Students who finish early: These students can make extra buttons or double check they have completed the work for the show.

References:

Duchamp, M. (1935-1941). Retrieved from https://www.moma.org/interactives/exhibitions/1999/muse/artist_pages/duchamp_boite.html.

*Survey and Artist Statement are on the following pages.

Final Workshop Survey

Before you all leave us to pursue bigger and better things, we wanted to ask you a few questions about the time you spent here with us over the past few weeks. These are anonymous and you only need to answer what you want to answer, so feel free to tell us what you’re thinking! Feel free to draw the answers if you want as well!

  • What would you say was the most enjoyable part about coming to workshops?
  • Out of all the workshop activities which one had the biggest impact on your art?
  • If you could go back in time and change one thing about the activities you did, what would it be?
  • Did any of these activities offer challenges in art you haven’t faced before? Which ones if any?
  • What are some comments you want to give Max and Tessa?
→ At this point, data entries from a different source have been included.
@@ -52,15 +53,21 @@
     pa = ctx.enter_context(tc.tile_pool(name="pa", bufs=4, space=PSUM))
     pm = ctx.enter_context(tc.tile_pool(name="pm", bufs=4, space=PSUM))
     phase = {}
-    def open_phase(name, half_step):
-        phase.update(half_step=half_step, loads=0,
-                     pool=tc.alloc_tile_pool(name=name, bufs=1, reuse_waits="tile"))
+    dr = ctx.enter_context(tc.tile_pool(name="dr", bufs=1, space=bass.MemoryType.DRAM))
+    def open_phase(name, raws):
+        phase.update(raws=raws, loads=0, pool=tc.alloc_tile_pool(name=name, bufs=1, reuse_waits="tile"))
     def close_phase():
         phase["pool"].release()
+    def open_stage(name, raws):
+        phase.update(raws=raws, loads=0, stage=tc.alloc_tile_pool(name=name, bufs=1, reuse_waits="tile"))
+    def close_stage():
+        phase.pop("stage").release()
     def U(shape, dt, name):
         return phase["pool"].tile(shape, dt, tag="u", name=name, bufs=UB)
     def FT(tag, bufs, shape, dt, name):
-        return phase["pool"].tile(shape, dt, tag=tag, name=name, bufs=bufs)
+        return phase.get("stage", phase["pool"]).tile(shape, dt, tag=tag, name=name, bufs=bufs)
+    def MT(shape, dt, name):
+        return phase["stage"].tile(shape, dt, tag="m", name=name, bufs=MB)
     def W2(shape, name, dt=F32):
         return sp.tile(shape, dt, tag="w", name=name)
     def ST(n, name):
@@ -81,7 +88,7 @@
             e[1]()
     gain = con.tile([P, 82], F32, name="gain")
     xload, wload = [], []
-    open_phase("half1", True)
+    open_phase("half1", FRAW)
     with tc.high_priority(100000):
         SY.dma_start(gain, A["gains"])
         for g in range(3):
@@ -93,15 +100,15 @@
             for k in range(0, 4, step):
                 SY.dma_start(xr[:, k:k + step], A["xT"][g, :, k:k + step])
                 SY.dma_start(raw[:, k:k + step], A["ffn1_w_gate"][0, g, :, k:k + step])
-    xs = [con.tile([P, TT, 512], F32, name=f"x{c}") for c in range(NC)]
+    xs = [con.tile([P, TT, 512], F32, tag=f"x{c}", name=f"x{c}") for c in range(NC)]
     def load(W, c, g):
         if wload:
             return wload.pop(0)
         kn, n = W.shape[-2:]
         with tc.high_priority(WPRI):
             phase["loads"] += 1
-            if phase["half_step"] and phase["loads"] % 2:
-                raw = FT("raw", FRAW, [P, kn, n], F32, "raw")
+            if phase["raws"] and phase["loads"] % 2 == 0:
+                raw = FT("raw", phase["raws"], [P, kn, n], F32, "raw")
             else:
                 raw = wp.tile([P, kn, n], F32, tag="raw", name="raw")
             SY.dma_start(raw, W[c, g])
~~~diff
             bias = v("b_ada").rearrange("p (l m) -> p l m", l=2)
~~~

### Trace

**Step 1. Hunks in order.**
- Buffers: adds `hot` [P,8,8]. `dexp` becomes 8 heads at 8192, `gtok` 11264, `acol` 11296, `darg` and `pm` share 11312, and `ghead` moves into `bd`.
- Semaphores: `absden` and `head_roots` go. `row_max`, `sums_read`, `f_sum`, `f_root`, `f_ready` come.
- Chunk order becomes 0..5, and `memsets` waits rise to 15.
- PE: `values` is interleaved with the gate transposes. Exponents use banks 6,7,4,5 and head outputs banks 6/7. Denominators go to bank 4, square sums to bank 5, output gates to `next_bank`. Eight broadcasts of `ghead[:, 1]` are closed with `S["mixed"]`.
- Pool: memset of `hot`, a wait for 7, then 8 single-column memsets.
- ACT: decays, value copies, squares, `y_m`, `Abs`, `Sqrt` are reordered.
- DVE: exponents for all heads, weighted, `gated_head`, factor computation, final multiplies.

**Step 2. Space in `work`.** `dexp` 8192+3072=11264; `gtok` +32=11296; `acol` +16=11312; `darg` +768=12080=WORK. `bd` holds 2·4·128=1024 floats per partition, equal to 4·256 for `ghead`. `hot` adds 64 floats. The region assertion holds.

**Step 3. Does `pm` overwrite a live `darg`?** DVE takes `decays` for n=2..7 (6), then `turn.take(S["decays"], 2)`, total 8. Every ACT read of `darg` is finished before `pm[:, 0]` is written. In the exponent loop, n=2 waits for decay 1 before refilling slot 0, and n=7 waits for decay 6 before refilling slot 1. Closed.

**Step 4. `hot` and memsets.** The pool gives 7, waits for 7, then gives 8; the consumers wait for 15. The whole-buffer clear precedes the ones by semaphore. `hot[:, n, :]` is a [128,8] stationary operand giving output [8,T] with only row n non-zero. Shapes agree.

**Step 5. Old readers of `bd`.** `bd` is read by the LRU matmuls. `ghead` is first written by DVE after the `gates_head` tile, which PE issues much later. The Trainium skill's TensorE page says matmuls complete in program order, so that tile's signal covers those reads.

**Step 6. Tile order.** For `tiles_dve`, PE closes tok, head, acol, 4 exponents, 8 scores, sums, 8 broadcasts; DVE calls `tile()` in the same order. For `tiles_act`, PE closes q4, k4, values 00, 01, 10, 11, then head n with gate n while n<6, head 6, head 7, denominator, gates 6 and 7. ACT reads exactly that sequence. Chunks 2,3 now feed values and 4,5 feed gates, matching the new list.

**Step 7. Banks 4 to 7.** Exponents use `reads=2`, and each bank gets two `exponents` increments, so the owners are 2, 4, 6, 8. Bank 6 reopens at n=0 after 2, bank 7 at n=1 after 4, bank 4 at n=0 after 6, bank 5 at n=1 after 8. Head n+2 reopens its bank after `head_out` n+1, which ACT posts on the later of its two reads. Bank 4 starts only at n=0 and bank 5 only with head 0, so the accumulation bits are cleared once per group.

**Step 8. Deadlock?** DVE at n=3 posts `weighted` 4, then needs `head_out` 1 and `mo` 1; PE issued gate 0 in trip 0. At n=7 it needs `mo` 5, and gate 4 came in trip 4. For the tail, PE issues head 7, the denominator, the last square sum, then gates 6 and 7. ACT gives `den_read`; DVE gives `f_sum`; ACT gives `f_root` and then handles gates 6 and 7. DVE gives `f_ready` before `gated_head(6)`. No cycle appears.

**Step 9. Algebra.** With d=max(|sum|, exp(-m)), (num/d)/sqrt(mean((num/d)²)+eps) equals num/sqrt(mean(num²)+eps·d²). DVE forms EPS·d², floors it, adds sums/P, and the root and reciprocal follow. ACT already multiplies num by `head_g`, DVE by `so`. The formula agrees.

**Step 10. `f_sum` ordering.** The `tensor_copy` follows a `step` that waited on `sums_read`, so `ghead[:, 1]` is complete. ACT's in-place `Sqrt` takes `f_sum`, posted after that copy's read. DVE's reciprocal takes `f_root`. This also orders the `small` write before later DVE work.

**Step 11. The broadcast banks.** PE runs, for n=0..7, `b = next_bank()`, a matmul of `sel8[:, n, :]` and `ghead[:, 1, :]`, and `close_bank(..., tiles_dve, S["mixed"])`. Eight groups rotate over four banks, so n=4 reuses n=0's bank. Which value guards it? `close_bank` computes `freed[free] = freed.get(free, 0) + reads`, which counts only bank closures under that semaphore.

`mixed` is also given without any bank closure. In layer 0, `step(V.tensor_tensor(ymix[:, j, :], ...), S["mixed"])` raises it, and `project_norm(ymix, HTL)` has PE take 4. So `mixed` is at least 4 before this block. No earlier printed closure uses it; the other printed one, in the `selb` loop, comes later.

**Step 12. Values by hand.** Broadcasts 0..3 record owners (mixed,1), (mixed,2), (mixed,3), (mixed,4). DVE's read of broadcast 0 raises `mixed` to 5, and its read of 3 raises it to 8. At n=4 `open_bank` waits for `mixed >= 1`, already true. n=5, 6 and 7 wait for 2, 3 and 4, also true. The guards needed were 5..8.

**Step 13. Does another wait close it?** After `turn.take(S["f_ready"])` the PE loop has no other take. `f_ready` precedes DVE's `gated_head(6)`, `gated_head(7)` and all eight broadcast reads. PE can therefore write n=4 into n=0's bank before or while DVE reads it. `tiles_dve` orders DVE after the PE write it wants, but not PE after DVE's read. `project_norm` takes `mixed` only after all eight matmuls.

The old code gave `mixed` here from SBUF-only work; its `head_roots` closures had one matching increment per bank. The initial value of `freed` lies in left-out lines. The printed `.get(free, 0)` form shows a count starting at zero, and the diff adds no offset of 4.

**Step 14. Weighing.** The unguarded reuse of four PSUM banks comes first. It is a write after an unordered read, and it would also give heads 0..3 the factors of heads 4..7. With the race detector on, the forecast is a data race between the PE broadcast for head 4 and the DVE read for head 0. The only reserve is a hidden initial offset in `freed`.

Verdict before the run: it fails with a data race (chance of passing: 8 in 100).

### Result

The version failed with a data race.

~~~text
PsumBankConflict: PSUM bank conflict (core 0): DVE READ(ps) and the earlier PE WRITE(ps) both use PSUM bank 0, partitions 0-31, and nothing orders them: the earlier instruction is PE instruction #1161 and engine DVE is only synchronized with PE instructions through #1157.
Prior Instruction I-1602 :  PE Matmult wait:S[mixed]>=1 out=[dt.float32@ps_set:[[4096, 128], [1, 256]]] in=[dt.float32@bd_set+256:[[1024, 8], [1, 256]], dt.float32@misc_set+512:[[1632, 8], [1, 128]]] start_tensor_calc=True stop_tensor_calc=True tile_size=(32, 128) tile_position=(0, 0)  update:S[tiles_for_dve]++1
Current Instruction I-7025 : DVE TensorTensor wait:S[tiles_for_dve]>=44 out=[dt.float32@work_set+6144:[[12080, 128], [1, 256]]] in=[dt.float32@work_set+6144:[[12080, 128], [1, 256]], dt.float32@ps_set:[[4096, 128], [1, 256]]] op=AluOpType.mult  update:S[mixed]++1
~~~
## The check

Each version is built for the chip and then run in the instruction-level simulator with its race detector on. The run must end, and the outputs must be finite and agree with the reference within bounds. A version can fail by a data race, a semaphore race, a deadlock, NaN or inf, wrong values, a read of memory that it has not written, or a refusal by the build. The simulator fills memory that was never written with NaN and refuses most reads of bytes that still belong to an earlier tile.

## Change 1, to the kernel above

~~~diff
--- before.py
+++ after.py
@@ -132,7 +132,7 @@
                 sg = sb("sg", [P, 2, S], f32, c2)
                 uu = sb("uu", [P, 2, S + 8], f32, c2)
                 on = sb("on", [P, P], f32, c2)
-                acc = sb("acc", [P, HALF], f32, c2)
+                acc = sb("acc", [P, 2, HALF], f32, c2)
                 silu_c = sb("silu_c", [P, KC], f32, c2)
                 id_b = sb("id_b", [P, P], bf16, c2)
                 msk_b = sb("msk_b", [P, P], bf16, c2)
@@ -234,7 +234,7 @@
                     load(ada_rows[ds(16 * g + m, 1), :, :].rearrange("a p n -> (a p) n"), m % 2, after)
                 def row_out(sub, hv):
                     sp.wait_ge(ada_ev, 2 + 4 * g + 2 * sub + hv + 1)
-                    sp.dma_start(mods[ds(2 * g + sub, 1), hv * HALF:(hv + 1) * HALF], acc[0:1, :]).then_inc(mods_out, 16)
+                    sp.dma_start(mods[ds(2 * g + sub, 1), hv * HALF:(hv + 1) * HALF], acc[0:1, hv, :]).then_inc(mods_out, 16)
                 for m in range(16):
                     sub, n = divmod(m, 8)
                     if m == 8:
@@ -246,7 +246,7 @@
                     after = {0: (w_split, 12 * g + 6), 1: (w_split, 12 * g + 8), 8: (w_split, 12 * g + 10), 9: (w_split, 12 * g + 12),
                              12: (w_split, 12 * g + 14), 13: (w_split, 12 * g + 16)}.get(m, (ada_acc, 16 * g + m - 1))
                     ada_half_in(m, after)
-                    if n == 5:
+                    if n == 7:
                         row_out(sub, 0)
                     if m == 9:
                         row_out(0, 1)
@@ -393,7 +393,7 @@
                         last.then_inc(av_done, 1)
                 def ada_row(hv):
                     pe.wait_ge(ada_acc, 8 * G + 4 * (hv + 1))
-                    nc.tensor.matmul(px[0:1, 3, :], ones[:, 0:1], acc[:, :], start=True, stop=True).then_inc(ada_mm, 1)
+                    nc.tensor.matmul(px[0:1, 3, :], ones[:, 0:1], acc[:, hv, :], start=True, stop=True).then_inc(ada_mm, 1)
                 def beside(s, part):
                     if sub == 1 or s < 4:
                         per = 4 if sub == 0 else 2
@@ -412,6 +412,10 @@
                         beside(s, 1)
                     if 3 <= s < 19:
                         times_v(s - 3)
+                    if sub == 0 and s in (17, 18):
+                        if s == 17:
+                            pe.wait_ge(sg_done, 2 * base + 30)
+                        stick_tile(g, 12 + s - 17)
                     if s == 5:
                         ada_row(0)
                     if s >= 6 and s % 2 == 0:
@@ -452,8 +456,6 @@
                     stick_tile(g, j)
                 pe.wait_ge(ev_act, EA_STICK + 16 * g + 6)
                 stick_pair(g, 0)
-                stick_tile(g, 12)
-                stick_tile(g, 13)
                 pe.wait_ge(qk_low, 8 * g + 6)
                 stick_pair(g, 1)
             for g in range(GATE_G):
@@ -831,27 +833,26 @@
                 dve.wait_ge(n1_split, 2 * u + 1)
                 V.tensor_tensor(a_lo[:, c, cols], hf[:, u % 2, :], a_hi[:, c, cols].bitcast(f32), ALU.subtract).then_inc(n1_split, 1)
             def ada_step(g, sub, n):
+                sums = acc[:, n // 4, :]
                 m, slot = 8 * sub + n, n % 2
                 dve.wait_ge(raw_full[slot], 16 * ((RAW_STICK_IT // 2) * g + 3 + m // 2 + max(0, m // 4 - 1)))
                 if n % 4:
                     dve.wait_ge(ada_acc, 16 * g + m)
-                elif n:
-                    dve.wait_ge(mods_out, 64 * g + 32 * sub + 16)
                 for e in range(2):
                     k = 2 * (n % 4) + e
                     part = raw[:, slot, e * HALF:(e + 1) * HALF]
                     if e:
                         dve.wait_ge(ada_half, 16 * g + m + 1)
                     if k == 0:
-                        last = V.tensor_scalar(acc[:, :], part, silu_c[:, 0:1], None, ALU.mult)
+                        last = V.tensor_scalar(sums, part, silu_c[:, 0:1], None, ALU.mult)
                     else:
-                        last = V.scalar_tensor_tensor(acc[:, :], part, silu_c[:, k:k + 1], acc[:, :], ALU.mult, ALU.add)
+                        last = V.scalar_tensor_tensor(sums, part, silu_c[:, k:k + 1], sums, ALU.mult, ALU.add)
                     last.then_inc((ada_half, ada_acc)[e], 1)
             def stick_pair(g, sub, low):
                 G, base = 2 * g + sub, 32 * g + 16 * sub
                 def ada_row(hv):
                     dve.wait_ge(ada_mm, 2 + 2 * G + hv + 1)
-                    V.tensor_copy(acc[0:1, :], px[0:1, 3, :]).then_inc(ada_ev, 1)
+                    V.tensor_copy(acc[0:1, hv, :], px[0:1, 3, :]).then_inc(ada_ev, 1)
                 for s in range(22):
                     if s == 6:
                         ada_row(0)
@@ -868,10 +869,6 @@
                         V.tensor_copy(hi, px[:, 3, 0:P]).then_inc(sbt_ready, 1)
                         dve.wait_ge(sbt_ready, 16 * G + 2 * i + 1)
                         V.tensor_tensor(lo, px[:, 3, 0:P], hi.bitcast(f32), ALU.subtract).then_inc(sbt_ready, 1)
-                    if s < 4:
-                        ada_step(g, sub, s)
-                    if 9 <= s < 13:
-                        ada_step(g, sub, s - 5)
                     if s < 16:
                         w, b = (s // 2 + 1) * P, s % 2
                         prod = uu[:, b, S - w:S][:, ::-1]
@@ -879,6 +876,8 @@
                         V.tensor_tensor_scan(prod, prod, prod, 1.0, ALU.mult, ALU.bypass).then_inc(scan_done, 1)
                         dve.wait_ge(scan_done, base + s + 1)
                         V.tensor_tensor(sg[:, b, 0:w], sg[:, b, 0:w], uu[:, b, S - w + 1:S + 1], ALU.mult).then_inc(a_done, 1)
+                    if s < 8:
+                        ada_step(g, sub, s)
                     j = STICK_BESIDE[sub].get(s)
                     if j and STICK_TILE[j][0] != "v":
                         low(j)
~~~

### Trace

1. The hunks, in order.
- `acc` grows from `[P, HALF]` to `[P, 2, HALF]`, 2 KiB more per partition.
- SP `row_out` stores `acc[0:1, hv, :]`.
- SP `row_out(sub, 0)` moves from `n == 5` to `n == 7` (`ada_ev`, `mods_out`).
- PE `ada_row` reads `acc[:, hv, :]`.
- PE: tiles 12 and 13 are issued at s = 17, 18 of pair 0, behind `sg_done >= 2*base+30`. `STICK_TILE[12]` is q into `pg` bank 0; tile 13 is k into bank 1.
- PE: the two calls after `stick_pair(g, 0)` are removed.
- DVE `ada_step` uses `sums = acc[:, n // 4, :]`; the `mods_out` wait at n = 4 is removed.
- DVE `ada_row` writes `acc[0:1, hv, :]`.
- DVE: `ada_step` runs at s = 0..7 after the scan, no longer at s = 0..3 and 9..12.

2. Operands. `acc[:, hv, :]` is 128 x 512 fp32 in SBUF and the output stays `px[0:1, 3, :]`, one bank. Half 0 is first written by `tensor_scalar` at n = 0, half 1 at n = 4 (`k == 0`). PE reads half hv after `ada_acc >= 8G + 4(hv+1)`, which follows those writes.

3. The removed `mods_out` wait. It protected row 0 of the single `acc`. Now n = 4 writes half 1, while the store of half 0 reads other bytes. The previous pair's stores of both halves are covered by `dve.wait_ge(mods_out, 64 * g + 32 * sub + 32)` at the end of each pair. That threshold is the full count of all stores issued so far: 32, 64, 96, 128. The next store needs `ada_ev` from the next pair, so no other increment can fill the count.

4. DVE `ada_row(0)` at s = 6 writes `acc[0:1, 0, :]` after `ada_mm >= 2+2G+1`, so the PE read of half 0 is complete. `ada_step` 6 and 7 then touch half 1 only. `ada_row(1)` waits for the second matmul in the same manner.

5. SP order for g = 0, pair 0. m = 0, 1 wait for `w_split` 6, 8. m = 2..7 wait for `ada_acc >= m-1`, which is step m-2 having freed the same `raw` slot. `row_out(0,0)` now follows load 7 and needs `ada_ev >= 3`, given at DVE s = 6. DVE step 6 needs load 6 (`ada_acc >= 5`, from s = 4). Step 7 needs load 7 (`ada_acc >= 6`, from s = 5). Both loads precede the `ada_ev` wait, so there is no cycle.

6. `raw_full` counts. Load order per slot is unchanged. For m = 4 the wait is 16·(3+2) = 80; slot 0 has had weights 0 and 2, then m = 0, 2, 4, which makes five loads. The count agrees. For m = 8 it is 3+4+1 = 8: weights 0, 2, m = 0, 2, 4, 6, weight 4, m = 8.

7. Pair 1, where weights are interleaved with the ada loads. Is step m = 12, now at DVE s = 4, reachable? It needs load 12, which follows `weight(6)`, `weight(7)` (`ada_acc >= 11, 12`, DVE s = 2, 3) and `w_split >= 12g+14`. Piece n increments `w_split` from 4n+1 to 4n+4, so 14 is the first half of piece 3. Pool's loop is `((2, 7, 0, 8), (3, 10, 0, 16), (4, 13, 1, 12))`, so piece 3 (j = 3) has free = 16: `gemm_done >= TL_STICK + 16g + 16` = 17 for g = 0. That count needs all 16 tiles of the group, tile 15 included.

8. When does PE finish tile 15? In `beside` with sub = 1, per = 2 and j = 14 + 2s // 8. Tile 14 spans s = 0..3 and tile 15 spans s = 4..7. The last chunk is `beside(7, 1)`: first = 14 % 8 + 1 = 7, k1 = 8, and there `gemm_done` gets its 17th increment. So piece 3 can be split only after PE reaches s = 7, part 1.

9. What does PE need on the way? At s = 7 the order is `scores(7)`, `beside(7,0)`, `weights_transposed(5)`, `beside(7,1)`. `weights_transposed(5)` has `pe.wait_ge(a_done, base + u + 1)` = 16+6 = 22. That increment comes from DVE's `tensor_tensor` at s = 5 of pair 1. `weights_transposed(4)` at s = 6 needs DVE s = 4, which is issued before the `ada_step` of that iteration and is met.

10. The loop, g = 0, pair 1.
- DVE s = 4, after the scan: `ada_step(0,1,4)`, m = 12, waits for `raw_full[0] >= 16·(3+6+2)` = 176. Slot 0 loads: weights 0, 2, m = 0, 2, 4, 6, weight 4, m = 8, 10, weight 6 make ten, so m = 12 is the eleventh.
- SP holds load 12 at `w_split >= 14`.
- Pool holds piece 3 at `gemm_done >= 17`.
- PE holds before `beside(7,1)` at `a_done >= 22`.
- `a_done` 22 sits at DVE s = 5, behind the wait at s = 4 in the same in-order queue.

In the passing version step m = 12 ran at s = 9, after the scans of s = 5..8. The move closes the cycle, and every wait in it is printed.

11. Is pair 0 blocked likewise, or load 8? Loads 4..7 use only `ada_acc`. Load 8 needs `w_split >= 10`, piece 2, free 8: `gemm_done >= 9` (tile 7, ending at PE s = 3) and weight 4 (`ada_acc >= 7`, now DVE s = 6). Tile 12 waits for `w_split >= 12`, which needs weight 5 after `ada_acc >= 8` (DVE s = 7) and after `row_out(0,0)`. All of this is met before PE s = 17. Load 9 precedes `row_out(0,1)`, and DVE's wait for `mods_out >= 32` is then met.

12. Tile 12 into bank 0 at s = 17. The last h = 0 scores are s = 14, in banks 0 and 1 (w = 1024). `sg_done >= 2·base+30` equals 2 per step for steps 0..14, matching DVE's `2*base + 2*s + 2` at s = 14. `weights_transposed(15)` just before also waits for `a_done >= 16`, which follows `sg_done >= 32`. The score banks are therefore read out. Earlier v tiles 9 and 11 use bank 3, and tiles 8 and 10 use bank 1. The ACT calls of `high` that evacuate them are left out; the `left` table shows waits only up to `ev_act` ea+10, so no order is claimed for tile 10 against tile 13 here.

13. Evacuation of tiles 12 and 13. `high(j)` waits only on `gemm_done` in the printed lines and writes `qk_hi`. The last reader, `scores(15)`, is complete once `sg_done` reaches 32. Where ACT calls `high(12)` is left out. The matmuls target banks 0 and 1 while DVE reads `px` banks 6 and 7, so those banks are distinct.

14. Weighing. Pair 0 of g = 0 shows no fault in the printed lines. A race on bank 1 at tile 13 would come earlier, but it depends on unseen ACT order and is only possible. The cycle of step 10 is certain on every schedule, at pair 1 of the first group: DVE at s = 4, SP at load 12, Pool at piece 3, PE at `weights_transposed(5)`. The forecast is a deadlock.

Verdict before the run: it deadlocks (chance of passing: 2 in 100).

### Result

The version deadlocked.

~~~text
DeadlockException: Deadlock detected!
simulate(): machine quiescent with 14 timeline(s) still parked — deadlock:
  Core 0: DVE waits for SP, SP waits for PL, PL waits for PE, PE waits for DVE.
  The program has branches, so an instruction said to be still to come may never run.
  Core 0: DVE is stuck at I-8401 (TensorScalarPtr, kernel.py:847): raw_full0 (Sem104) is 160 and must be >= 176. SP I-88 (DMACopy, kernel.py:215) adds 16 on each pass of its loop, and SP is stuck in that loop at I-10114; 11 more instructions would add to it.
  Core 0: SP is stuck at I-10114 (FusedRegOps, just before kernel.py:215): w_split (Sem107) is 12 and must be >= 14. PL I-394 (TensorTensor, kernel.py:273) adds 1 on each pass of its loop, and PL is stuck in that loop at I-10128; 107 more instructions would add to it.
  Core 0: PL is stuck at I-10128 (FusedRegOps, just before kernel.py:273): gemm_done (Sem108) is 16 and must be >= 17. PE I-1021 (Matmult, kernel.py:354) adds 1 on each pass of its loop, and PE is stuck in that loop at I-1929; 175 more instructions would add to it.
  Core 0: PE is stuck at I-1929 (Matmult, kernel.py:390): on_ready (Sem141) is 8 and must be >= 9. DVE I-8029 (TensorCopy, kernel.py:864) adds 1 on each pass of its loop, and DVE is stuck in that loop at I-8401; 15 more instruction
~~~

________________________________________________________________________

Artist Statement by _______________________________________________

I like these artworks because _____________________________________________________________________________

I envisioned something new when I decided to add ________________________________________________________________

to my artwork.

I took advantage of an accident when I ____________________________________________________________________________

Describe why you chose to do the art you make. Who or what inspired you? What meanings do you see in your work?

When practicing your art gets difficult, what keeps you going?

 

Example of a Student’s Response:

An Artist Statement
I like these artworks because they show improvement as an artist.
I envisioned something new when I decided to add different mediums.
I took advantage of an accident when I accidentally made my clover look like a dandelion.

Who or what inspires you? What meanings do you see in your work?
My dreams inspired me, so it can be hard to tell meaning from it.
When practicing your art gets difficult, what keeps you going?
Going back to paper and pencil and doodling something small.

___________________________________________________________

Survey for Team Tessa!

Please rate the workshops on a scale of 1-5 & circle answer for each one:

5 = Extremely engaging & challenging
4= Very engaging & challenging
3= Somewhat engaging & challenging
2=Not very engaging or challenging
1=I didn’t like this very much.

Workshop #3 – Puzzling Over Memory

5                           4                           3                           2                           1

Comments/Why did you choose your number?

Workshop #5 – Playing with Identity in Shadows & Painting

5                           4                           3                           2                           1

Comments/Why did you choose your number?

Workshop #7 – Subverting Screen Printed Idioms

5                           4                           3                           2                           1

Comments/Why did you choose your number?

Additional comments for Tessa: How can I improve teaching kids at your age and higher ability levels? Other suggestions? I learned a lot from working with you folks, so thank you.